The accompanying condensed consolidated financial statements are unaudited.
However, in the opinion of the Registrant's management, all adjustments
(consisting only of normal recurring accruals) necessary for a fair
presentation of the results of operations for such interim periods have been
reflected therein.
Certain 1994 amounts have been reclassified to conform to 1995 presentation.
Note B - Net Income Per Share
Net income per share of common stock is based on the weighted average number
of shares outstanding during each period (1995 - 2,775,085 shares; 1994 -
2,760,784 shares). Common stock equivalents (Stock Options) did not have a
material dilutive effect on net income per share. The computation of net
income per share of common stock on a fully diluted basis did not result in
any material dilution in 1995 or 1994.
-6-
7
ITEM 2 MANAGEMENT'S DISCUSSION AND ANALYSIS OF
FINANCIAL CONDITION AND RESULTS
OF OPERATIONS
Results of Operations
Net income for the first quarter 1995 was up 32% to $959,669 or $.35 per share
on a 13% increase in sales to $17,684,662 versus first quarter 1994 net income
of $724,387 or $.26 per share on sales of $15,684,271.
The first quarter 1995 net sales increase of 13% or $2 million from the first
quarter of 1994 resulted from an increase in volume of 7%, new products of 3%
and price increases of 3%. New products include the recently acquired
"Prestolock" line of keyless locks, being offered by the Registrant's CCL
Security Products division and new malleable castings products manufactured by
the Registrant's Frazer & Jones division. Demand for the Registrant's
transportation and industrial hardware product lines, served by the
Registrant's Eberhard Manufacturing division and the Registrant's Canadian
Eberhard Hardware Manufacturing, Ltd. subsidiary, remains strong. The
Registrant's Eberhard Manufacturing division established a sales and
distribution facility in Lerma, Mexico in the first quarter 1995 under the
name Sesamee Mexicana, Ltd., a new subsidiary, to expand its market for high
quality security hardware for the transportation and industrial markets in
Central and South America. Sales for the first three months of 1995 to the
underground coal mining industry, serviced by the Frazer & Jones division,
were up slightly from the comparable period a year ago. Sales to the
underground coal mining industry are expected to be less in the second quarter
than the first quarter due to excess coal inventories as the result of the
warm winter. Increased coal production is anticipated in the second half of
the year resulting in increased demand for the Registrant's mine roof
fasteners. Contract malleable casting sales more than doubled from the
comparable three month period a year ago. Sales of custom locks were off
slightly from the comparable period a year ago. Improved sales are expected
for the second and third quarters. The Registrant's construction segment,
consisting of the Thompson Materials division, continues to show improved
sales as compared to the same period a year ago.

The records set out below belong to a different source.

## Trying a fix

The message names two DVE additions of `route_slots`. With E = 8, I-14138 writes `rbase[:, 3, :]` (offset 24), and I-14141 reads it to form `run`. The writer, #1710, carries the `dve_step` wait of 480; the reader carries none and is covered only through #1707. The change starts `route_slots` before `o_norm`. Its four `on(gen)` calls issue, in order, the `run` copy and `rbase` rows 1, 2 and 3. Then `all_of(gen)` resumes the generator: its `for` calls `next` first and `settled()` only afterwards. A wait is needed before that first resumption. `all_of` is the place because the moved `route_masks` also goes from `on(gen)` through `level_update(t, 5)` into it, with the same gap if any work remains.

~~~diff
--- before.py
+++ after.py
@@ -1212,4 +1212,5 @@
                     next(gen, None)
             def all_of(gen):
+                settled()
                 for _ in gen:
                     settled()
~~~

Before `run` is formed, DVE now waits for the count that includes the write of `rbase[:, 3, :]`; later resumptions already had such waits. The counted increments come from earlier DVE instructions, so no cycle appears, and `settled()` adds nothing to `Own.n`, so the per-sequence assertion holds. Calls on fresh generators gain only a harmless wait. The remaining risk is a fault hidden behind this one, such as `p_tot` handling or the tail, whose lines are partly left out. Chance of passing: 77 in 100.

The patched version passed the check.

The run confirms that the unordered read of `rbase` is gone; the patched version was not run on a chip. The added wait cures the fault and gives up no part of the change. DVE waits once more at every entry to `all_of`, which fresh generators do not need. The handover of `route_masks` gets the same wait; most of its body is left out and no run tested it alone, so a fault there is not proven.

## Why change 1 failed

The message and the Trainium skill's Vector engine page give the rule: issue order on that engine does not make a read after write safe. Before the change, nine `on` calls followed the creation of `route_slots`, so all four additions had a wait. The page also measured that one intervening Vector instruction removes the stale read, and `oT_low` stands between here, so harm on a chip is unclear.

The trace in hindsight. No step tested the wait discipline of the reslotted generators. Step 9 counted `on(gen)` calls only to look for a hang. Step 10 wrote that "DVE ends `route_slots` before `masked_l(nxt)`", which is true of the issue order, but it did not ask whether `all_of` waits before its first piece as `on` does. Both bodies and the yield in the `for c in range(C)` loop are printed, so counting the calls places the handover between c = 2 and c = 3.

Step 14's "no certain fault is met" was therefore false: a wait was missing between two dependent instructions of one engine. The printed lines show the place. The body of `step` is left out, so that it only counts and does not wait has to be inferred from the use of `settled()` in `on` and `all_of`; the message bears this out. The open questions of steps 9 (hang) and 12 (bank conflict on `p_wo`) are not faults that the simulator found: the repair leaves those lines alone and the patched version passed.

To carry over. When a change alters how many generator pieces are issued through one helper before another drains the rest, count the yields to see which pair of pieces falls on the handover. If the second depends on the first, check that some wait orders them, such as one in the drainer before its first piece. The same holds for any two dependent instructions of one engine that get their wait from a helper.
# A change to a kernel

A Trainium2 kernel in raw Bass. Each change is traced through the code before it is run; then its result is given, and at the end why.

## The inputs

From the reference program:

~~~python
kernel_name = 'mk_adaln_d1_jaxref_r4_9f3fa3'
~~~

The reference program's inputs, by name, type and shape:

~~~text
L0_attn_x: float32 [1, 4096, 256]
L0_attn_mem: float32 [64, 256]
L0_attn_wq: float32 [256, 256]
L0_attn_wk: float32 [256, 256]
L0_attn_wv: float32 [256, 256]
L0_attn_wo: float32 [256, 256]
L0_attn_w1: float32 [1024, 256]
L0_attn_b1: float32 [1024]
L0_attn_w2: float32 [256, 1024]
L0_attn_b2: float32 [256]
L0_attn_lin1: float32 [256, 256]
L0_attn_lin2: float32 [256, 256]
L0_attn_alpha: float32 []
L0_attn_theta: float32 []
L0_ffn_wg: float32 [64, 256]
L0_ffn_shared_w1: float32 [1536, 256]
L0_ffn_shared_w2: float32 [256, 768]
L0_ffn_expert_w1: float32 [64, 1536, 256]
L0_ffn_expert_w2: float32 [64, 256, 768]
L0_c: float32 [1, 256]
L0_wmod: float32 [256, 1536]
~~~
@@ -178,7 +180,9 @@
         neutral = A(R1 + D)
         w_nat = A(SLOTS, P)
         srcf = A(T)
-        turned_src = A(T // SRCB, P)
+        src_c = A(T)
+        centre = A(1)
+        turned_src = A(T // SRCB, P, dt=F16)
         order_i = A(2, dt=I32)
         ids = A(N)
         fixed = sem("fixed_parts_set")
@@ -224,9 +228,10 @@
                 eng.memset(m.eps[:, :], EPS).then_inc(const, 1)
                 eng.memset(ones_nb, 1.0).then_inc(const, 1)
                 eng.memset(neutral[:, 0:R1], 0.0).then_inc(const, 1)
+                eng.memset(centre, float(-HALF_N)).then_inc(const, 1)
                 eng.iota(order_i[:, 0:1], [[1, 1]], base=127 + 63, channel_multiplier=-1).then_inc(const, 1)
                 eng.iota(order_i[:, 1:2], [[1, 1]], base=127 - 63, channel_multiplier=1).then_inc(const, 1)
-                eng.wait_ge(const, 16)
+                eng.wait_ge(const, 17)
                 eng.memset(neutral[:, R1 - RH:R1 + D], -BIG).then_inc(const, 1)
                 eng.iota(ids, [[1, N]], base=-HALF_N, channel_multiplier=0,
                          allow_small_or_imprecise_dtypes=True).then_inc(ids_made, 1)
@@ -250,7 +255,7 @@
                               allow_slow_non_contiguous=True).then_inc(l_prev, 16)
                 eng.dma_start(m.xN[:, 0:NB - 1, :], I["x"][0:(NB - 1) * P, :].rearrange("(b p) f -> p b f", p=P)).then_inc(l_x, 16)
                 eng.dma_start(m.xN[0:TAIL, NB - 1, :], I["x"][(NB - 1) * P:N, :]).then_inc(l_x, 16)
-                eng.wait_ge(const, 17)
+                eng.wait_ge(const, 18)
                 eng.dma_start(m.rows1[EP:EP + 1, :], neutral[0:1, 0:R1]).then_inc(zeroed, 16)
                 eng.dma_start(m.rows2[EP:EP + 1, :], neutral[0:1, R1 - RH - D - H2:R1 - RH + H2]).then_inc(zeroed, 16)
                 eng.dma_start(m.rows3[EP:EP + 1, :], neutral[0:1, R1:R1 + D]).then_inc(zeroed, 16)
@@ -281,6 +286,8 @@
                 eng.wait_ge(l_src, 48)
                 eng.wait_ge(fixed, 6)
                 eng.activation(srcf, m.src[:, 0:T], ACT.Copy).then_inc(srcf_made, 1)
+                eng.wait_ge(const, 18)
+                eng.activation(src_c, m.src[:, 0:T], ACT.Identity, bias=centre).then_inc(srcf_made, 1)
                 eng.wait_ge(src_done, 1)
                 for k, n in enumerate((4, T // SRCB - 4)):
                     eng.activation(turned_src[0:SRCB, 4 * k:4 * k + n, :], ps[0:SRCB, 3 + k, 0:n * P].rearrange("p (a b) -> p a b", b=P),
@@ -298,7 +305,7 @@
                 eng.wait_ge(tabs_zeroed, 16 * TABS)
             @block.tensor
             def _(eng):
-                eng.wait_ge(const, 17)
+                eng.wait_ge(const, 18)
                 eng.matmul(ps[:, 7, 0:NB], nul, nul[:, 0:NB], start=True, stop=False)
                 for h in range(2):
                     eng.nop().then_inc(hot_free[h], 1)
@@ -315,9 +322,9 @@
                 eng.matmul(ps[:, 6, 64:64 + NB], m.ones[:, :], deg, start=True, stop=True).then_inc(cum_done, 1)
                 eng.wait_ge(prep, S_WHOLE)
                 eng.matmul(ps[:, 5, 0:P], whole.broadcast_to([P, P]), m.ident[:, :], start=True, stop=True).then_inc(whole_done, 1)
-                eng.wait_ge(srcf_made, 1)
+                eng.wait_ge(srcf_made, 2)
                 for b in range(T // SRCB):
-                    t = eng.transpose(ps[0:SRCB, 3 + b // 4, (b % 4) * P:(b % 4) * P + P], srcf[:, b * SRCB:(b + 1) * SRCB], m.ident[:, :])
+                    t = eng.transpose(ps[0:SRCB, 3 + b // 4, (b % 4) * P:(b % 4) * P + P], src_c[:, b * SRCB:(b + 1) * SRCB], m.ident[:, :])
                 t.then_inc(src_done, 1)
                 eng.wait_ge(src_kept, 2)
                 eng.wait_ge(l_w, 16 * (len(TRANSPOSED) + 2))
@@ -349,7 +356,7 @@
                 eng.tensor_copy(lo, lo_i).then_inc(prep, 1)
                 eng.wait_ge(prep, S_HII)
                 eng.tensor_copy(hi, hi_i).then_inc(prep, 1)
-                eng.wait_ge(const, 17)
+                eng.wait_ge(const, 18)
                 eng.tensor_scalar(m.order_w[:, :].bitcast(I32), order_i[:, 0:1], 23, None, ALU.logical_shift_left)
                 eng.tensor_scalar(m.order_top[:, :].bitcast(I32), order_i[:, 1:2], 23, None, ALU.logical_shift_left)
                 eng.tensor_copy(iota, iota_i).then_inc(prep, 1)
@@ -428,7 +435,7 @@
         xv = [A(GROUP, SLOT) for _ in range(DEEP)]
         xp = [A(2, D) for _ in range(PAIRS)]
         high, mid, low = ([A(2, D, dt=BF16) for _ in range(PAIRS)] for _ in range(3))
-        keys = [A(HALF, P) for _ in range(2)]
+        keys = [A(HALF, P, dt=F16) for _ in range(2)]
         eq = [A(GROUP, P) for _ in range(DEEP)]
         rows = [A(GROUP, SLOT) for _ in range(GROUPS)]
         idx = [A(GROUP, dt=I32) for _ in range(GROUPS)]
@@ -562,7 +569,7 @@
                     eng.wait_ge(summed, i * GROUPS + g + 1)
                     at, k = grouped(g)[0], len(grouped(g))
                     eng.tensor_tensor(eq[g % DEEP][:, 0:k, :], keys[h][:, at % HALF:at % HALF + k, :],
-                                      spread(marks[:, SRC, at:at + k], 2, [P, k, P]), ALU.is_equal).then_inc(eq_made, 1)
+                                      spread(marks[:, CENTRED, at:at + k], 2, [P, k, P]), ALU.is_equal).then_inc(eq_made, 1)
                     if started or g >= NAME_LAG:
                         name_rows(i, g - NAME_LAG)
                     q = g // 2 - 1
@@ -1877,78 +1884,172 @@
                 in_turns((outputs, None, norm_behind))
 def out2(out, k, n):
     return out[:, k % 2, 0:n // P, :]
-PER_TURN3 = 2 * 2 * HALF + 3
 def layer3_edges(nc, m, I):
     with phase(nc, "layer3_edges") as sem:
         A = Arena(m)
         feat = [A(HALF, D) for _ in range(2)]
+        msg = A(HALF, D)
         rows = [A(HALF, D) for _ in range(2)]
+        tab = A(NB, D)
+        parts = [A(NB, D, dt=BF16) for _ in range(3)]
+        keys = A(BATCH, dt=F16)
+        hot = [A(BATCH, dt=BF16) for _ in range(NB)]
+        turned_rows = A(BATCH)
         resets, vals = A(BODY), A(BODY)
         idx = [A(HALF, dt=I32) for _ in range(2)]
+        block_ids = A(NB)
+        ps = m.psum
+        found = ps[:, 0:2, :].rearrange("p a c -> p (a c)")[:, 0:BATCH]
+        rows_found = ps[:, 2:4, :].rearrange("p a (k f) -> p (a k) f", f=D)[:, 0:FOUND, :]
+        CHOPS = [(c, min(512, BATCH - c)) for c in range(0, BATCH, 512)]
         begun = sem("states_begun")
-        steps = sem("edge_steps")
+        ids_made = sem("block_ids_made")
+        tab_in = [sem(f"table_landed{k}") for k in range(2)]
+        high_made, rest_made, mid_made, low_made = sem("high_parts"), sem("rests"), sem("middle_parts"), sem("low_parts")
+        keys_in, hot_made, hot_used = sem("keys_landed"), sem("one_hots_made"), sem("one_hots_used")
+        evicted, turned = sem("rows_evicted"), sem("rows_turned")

The Registrant's gross margin as a percentage of sales for the three months
ended April 1, 1995 was 25% compared to the same period a year ago of 24%.
The gross margin for the first quarter of 1995 increased from the comparable
period a year ago, due to a greater proportion of productive capacity being
utilized to meet expected demand in the second half of 1995.
Selling and administrative expenses were up 7% or $195 thousand for the three
months ended April 1, 1995 as compared to the same period a year ago.
Increases in the first quarter were for normal operating expenses as the
result of increased business activity and increase selling and marketing
activities at the registrants Illinois Lock division and CCL Security Products
division. Overall selling and administrative expenses expressed as a
percentage of sales remained comparable to the three month periods a year ago
at approximately 17%.
Other income for the three months ended April 1, 1995, was down $33 thousand
from the comparable periods a year ago. This was due to the receipt of two
payments of commission income in the first quarter of 1994 versus only one
payment received in the first quarter of 1995. The agreement where the
Registrant receives commission income, as the result of the sale of the Alloy
Foundries malleable business expires in August 1995.
The effective tax rate for the first quarter 1995 was comparable to the same
period a year ago at approximately 36%
-7-
8
Liquidity and Sources of Capital
Cash flows from operations were $2.264 million for the first three months of
1995 versus $906 thousand in the first quarter of 1994. The increase in net
income coupled with tax refunds more than offset increased inventories. The
Registrant repaid $1.4 million on its short-term line of credit mainly
utilizing proceeds from the sale of land from the discontinued Alloy Foundries
operation.
Inventory increased from the 1994 year-end level by $1.059 million, however,
inventory turns remain comparable at 7 times per year as the result of the
increased sales activity. The Registrant believes inventory levels are
adequate to meet customer requirements and anticipated increased sales
activity. The average day sales in accounts receivable increased to 57 days
for collection versus the end of 1994 collection average of 55 days. The
prime reason for the increase in collection days comes from the Construction
Segment where collections historically are slow. The Registrant continually
monitors collection activity made at this division.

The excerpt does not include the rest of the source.